Заметно успокоился и князь Василий – его, воеводским, рвением сомнения разрешились, концы с концами сошлись, осталась необходимая, но мелкая писарская работа, которая не требует уж ни озарений пытливой мысли, ни вмешательства властной руки.
– Чепуха какая! – сказала Федька. – Что же я сумасшедший, эту дурную, безмозглую кабалу писать? Что за сорок пудов меда? Где они? Что за галиматья?
– А я что ли полоумный эту чушь сочинять? – оскорбился Евтюшка. Глянул нагло, но хватило его только на самое короткое столкновение, глаза отвел и дальше общался с ответчиком только через судей.

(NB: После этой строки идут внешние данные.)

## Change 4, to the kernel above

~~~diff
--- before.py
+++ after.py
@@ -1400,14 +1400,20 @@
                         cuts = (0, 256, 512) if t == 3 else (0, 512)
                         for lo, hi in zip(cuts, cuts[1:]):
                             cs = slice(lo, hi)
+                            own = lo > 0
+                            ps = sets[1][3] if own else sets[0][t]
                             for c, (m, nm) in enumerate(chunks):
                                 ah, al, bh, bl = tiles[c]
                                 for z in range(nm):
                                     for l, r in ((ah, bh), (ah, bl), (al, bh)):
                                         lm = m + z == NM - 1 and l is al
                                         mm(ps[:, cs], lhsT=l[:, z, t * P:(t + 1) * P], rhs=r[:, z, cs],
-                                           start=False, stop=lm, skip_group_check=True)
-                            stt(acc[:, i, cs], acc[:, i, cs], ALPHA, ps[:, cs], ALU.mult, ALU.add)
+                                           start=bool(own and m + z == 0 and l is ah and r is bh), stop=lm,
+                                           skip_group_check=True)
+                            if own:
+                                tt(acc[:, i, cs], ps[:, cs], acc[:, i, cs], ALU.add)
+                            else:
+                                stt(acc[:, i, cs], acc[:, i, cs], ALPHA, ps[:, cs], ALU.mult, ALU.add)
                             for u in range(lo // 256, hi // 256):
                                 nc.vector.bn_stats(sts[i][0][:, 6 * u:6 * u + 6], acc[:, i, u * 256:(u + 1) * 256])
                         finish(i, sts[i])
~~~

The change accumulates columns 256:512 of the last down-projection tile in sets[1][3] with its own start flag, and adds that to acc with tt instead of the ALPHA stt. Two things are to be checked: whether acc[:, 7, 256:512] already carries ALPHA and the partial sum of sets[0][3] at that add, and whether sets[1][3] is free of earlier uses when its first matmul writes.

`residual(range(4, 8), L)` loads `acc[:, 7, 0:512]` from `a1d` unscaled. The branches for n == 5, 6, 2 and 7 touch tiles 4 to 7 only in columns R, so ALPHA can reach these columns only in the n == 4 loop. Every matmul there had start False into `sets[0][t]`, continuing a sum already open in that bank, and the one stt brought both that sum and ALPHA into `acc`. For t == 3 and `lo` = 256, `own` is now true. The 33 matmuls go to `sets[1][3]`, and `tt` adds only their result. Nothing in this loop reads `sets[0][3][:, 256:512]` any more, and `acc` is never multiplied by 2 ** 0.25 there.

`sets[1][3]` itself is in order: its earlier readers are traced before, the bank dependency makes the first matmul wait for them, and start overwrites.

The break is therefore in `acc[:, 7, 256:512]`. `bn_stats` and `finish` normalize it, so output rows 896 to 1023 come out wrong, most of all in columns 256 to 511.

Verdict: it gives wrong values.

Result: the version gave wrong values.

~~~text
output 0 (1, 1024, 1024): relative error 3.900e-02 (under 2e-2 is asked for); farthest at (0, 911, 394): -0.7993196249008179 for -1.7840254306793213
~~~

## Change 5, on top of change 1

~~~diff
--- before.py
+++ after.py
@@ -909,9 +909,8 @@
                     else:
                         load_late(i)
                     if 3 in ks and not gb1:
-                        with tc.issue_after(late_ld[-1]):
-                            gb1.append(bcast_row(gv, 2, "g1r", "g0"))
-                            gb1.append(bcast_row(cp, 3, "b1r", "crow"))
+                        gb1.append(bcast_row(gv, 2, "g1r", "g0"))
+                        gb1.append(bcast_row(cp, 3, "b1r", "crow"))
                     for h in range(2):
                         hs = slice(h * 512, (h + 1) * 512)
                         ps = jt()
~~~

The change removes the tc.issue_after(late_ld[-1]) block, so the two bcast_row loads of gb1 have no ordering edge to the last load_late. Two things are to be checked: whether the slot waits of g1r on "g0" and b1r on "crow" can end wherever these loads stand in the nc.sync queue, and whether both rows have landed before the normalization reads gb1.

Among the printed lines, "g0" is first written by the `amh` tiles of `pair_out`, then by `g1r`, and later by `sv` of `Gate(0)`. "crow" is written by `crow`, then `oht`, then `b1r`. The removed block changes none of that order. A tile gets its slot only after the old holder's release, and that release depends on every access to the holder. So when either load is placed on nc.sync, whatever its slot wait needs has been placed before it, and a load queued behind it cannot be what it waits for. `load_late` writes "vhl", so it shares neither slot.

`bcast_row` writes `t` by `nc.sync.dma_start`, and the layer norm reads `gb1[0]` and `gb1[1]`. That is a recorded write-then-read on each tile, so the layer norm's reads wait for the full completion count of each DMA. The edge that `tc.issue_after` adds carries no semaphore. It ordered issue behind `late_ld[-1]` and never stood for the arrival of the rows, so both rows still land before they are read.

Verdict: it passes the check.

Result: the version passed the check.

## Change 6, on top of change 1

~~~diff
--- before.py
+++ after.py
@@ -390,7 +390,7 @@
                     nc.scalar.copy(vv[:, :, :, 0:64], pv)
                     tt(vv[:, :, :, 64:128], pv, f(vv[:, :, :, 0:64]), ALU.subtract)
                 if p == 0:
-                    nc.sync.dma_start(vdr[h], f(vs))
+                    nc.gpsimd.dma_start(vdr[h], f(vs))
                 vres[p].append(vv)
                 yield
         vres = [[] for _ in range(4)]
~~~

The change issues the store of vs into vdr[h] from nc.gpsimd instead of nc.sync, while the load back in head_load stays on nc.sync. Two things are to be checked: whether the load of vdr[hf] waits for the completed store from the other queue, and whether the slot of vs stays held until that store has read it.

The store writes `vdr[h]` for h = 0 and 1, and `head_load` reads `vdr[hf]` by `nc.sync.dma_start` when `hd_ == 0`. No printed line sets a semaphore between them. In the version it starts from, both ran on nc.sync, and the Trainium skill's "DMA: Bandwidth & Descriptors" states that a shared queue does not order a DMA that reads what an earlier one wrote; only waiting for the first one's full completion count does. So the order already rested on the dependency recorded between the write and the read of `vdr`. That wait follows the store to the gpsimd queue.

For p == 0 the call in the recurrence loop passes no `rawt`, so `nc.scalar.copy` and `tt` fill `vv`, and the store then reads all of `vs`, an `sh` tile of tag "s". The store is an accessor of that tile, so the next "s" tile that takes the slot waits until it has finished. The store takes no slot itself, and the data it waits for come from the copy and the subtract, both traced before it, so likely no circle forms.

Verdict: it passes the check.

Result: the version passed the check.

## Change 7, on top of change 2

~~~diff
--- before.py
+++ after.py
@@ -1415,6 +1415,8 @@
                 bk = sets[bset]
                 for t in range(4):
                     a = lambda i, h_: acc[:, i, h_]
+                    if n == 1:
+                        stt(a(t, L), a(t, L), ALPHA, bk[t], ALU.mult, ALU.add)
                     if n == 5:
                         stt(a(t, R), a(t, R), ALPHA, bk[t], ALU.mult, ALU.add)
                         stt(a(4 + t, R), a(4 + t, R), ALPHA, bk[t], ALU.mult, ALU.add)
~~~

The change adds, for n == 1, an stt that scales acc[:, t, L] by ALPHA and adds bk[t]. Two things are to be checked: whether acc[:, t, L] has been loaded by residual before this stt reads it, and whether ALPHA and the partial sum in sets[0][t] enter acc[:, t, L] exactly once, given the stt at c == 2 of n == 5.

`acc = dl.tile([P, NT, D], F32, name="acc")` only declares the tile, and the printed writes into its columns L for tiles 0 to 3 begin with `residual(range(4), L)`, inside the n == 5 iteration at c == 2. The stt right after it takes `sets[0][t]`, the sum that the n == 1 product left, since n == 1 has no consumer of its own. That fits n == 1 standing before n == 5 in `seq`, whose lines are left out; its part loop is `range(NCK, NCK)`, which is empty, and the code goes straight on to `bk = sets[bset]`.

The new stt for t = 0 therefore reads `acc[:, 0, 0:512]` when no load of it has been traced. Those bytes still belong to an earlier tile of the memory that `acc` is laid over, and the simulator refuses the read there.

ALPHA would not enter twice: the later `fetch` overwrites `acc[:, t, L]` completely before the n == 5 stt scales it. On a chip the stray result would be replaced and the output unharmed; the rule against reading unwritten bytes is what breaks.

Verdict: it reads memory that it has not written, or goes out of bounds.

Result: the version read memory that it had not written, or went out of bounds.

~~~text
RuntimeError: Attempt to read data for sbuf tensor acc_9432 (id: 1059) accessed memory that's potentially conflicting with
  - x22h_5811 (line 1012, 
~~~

– Товарищи твои, площадные подьячие, признали, что ты кабалу писал!
– Да и ты мог подделать – никто не отрицал. Ты же хвастал, что можешь любую государеву грамоту подделать.
– Кому я хвастал? Кому? Не говорил я такого никому!
– Мне говорил! – сказал Евтюшка со злобной твердостью в голосе.
– И мне говорил, – поддержал Иван Панов. Он оставался на коленях, дожидаясь разрешения встать, рассчитывал он, что будет ему знак: уже, мол, все, пора, вставай.
– Что же ты государева слова не объявил, если я вел с тобой такие непотребные речи? – с натужной язвительностью вопрошала Федька.
– А думал, спьяну сболтнул. А вон как вышло! Эва, куда зашло! – присвистнул кабатчик.
– Я был пьян?! – потерялась Федька. – Да я с тобой и рядом не сидел!
– Пьян, – хладнокровно подтвердил Иван Панов. – На ногах не держался. Уж мне ли пьяного не узнать? А пьян ты был, Федя, как свинья, – он презрительно сплюнул. И покачал головой, сокрушаясь человеческому падению. И провел ладонью, оглаживая череп – словно самого себя успокаивая.
Открыла Федька рот… и закрыла. Все, поняла она, утопили. В ложке с водой утопили. Бессильное бешенство душило ее. Провели. Грубо, откровенно, пошло. Так грубо, так незатейливо, что в самой невероятной, крайней, невозможной простоте обмана заключалось недоступное обыкновенным людям, вроде Федьки, величие. Это надо уметь еще – утопить в ложке с водой.
ГЛАВА ТРИДЦАТЬ СЕДЬМАЯ. НЕОЖИДАННЫЕ ПОСЛЕДСТВИЯ ИГРЫ В ЖМУРКИ
Сердце быстро стучало, разрывалось, только Федька не сознавала этого: что сердце, что пылают щеки, стиснуты пальцы, ничего этого про себя не знала, захваченная порывом злобы, которая мешала ей и говорить, и соображать, и даже стеречься, избегая ловушек, отыскивая спасение.
– Признай, Федор, – сказал дьяк Иван будто сквозь пелену, – что ты написал в шутку. Как пояснил нам тут Иван Панов. – Каждое слово дьяк Иван произносил раздельно и внятно, по слову вдавливал свою мысль в Федькино горячечное сознание.